The batteries in these vehicles have been known to overheat, burst into flames, or even explode. CNN reports that “Lithium-ion batteries, whether they’re in cars, smartphones or automobiles, can catch fire if they’ve been improperly manufactured, damaged or abused or if the software that protects the battery from getting too much or too little electric charge failed to do its job.” Although rare, fires caused by electric car batteries are very difficult to extinguish and risk setting neighbouring cars or other things nearby on fire.
Are electric cars ‘green’? Yes, if electricity from renewable sources is used. If not, pollution is always present, not where the car is used, but where energy is produced from fossil fuels.
Is there a definitive solution?
What does the future hold?
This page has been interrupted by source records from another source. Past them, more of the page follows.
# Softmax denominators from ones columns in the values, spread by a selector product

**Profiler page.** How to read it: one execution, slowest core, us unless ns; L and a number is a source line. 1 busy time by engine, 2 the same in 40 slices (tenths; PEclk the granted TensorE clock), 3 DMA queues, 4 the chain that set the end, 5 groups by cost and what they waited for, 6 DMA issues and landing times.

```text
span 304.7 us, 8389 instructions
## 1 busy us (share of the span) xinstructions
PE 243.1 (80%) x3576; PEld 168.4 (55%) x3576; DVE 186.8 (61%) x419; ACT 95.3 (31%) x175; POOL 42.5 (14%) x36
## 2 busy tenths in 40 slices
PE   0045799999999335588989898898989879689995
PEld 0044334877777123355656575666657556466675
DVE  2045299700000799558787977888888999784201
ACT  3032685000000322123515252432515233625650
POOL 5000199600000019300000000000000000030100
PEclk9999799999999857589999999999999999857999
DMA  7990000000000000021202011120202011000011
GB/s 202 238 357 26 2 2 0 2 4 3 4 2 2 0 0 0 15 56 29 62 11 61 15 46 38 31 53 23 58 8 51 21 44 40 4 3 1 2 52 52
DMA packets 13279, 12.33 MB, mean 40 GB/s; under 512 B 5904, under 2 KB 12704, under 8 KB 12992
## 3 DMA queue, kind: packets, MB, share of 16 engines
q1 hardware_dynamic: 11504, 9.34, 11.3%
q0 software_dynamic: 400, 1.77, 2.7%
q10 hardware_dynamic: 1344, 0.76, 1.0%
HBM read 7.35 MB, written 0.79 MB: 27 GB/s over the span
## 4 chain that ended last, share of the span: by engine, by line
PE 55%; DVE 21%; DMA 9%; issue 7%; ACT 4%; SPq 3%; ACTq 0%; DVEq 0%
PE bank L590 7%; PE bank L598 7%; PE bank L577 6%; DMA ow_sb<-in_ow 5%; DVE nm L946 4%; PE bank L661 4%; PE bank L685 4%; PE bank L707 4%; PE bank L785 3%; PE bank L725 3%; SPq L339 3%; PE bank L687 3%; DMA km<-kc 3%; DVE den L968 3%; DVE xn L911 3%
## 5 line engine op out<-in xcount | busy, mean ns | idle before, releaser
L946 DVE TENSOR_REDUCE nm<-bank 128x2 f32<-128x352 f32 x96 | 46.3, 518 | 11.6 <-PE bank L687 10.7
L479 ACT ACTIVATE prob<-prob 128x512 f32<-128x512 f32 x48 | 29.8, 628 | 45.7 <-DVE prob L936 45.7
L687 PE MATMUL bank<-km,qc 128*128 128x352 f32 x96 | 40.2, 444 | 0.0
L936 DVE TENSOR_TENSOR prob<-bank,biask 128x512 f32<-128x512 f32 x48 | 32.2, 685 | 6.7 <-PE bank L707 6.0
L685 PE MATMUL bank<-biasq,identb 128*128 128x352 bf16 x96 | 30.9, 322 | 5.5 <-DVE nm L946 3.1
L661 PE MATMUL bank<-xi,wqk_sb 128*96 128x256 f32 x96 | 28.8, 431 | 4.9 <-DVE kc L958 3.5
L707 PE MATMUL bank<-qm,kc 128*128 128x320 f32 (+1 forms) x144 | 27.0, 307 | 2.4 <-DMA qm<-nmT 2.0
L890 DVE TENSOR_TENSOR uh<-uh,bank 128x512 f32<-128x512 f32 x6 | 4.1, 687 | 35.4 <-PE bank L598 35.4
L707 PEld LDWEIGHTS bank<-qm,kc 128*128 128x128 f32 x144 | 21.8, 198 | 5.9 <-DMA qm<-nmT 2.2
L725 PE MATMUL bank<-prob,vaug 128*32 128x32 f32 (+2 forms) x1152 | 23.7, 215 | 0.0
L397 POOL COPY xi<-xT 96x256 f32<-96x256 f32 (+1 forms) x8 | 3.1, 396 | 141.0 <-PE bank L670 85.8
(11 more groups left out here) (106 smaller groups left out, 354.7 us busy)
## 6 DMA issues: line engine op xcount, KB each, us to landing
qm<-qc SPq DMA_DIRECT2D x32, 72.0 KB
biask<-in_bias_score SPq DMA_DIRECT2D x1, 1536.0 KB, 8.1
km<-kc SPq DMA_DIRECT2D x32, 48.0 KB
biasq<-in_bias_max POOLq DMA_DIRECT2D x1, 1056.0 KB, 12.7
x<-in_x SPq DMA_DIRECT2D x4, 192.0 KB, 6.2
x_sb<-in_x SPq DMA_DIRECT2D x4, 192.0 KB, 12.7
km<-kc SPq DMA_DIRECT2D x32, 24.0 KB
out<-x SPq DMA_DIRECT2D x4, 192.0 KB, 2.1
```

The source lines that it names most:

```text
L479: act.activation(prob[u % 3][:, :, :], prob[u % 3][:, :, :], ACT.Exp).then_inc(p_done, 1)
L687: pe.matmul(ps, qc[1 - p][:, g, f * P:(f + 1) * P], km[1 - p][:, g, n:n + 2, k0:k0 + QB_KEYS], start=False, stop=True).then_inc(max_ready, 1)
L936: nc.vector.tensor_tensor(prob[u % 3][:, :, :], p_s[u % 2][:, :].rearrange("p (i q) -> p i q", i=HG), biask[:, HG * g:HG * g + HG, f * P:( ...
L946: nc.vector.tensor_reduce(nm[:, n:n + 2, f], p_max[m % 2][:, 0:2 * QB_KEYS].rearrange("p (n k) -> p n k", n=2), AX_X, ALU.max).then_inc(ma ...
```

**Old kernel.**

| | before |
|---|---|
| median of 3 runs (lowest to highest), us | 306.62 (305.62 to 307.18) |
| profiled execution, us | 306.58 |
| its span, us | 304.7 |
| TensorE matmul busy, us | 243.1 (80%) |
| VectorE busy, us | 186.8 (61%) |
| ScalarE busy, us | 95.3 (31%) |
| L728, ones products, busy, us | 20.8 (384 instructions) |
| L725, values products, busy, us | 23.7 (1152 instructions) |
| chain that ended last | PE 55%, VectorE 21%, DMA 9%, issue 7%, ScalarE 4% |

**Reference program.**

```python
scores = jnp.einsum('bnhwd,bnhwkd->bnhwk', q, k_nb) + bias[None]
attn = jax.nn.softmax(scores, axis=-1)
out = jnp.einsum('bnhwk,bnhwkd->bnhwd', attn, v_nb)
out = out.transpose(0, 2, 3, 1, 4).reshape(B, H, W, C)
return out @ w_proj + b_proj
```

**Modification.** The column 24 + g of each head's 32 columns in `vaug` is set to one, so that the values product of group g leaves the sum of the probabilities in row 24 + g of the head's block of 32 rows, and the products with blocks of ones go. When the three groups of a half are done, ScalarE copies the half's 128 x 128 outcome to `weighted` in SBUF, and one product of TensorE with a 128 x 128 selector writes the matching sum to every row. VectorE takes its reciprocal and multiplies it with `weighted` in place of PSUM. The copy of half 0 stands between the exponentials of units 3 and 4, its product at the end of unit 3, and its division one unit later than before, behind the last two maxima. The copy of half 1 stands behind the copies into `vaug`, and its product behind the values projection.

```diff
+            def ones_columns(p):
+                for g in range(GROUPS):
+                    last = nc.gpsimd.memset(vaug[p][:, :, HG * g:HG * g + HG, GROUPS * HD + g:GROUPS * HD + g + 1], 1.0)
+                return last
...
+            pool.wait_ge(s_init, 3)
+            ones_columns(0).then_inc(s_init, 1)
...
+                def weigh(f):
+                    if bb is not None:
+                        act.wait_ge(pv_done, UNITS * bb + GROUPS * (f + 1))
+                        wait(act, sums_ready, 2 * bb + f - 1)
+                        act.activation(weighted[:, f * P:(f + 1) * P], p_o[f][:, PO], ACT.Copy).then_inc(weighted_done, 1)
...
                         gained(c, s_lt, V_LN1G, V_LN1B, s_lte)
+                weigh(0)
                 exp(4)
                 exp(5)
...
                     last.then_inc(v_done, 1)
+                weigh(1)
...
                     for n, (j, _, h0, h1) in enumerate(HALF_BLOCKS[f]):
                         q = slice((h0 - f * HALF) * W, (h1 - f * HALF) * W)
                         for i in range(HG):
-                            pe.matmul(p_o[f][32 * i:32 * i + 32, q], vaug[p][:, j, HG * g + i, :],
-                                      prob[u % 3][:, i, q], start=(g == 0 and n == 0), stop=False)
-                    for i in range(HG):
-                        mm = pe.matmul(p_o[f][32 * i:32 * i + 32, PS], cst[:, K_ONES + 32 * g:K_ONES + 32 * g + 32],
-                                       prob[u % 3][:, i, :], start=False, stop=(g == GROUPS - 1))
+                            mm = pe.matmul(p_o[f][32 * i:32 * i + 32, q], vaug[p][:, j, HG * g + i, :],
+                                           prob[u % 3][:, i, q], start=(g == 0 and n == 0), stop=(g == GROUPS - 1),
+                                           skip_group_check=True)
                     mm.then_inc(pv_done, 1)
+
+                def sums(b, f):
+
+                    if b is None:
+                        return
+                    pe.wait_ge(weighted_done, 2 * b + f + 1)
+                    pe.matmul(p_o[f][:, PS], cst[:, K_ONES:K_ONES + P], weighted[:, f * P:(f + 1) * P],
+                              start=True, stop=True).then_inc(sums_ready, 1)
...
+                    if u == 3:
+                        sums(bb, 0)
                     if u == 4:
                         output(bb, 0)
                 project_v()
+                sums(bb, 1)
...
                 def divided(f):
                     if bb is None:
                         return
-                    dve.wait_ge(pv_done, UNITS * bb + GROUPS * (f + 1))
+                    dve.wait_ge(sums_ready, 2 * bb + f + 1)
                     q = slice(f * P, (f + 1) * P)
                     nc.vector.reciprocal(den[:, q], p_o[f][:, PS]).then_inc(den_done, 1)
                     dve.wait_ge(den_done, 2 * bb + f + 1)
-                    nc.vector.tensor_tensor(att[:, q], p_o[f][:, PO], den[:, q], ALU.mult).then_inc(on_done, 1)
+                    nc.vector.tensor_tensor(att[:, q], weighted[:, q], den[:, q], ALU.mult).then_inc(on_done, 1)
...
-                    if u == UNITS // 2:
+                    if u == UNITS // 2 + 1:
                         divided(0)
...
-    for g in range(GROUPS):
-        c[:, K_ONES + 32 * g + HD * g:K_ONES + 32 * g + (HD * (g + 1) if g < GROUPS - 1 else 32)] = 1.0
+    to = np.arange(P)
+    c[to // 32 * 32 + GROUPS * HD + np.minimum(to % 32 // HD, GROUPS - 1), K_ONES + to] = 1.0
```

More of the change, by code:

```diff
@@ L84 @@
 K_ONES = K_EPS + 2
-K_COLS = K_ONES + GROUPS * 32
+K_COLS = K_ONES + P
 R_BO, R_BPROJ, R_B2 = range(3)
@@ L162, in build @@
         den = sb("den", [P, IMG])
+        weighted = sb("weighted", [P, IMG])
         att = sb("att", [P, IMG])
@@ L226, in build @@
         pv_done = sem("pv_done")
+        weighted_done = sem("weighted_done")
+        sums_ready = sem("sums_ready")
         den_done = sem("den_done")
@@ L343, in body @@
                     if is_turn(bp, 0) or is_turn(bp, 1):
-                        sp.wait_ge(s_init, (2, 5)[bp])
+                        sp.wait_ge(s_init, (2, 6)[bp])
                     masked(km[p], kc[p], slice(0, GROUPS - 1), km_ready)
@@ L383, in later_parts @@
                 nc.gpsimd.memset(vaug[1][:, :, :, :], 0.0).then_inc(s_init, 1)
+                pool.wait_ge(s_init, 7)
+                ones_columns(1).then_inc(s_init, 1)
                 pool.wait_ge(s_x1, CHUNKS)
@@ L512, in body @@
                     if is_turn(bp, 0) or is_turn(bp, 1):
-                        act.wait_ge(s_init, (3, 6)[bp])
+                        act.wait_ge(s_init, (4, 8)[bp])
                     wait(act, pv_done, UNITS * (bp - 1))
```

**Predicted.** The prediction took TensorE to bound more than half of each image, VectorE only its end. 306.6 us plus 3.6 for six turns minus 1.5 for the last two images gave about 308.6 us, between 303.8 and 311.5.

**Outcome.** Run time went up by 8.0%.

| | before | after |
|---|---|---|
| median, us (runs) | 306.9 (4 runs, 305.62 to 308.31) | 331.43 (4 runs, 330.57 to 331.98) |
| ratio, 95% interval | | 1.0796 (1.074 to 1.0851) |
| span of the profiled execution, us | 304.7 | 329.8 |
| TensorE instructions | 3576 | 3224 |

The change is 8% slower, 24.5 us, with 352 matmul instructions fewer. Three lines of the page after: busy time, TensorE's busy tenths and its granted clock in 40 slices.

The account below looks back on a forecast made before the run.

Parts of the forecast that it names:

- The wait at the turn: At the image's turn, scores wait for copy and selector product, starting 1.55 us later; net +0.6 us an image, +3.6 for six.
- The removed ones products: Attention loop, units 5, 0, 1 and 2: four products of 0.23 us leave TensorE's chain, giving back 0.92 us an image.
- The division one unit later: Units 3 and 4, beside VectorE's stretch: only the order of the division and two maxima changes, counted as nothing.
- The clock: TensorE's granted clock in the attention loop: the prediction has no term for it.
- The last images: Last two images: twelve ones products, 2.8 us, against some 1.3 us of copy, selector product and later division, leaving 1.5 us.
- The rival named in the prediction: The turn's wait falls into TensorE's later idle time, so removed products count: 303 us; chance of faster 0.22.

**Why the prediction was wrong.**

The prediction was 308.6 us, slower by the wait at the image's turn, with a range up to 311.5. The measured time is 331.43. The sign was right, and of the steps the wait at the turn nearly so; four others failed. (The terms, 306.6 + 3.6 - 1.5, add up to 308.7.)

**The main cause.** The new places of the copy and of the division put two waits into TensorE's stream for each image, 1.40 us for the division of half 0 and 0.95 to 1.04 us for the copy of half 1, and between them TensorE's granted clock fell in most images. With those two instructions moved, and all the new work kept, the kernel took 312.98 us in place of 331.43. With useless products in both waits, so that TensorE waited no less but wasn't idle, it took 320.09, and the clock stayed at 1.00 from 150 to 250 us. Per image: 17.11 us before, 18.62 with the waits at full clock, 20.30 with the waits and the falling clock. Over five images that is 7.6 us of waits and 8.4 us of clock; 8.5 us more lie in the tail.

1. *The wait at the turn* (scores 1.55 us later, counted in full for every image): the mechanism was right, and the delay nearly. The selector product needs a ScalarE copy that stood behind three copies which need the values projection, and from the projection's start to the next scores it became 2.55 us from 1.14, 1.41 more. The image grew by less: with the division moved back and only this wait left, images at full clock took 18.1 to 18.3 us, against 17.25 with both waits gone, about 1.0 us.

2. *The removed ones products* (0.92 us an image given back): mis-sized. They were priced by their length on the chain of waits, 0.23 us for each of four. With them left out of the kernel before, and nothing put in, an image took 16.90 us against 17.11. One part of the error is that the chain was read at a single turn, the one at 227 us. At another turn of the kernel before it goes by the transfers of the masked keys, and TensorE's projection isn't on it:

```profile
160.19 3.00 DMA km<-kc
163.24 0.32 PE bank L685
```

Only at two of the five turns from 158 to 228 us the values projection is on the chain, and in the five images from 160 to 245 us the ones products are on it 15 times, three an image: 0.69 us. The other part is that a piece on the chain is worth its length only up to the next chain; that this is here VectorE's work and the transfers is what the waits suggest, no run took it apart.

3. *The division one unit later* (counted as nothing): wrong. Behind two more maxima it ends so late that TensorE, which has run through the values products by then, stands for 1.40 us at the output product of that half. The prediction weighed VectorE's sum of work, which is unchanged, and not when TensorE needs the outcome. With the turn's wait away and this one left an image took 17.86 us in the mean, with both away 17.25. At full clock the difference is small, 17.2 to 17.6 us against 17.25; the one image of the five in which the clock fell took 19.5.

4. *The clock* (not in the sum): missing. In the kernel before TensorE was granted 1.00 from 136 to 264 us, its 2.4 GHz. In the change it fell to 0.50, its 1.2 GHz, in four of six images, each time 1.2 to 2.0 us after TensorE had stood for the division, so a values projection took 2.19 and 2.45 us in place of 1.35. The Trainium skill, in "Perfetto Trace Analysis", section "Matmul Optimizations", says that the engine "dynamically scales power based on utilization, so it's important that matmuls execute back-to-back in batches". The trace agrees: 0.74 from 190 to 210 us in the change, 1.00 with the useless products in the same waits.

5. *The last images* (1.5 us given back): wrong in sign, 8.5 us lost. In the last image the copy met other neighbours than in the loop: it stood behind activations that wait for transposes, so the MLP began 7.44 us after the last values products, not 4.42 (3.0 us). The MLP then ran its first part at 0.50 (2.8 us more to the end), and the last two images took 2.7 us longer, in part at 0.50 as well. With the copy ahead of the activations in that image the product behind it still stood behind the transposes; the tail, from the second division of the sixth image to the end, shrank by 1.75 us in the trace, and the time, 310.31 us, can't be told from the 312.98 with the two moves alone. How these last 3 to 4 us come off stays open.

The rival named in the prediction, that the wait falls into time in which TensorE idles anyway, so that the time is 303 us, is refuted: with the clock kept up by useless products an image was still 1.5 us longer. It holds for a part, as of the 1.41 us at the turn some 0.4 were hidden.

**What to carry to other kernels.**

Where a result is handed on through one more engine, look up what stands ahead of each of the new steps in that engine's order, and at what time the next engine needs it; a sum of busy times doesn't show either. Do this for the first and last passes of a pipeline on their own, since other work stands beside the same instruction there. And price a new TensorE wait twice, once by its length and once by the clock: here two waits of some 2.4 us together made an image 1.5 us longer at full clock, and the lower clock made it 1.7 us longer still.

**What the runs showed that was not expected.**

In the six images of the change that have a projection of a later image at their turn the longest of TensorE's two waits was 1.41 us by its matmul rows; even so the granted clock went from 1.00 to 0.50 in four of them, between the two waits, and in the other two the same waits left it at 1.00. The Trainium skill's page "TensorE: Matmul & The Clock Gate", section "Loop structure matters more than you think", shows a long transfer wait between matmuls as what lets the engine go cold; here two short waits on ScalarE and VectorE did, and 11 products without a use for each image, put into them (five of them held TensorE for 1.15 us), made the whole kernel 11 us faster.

We don’t know for sure yet, but electric and hydrogen cars will have a place in the mobility of the future when the technologies are fully developed and the problems minimised. Electric cars will probably replace petrol cars and hydrogen cars the diesel. But this is just a personal hypothesis.
Until then, we will use our old cars together with electric and hybrid cars.
Alternative fuels (e-fuels, also called electro-fuels, powerfuel or Power-to-X (PtX)) should also be mentioned. These could give internal combustion engines a new chance in the energy transition. Still, according to an analysis by www.transportenvironment.org, they will only cover 5 million of the estimated 287 million cars in 2035. They are considered to be highly inefficient because more energy is consumed to produce them than using electric cars directly. In addition, according to another analysis made by the same site, the greenhouse gas reduction with the use of e-fuels would be around 5-7%, not enough to be a viable alternative to traditional fuels.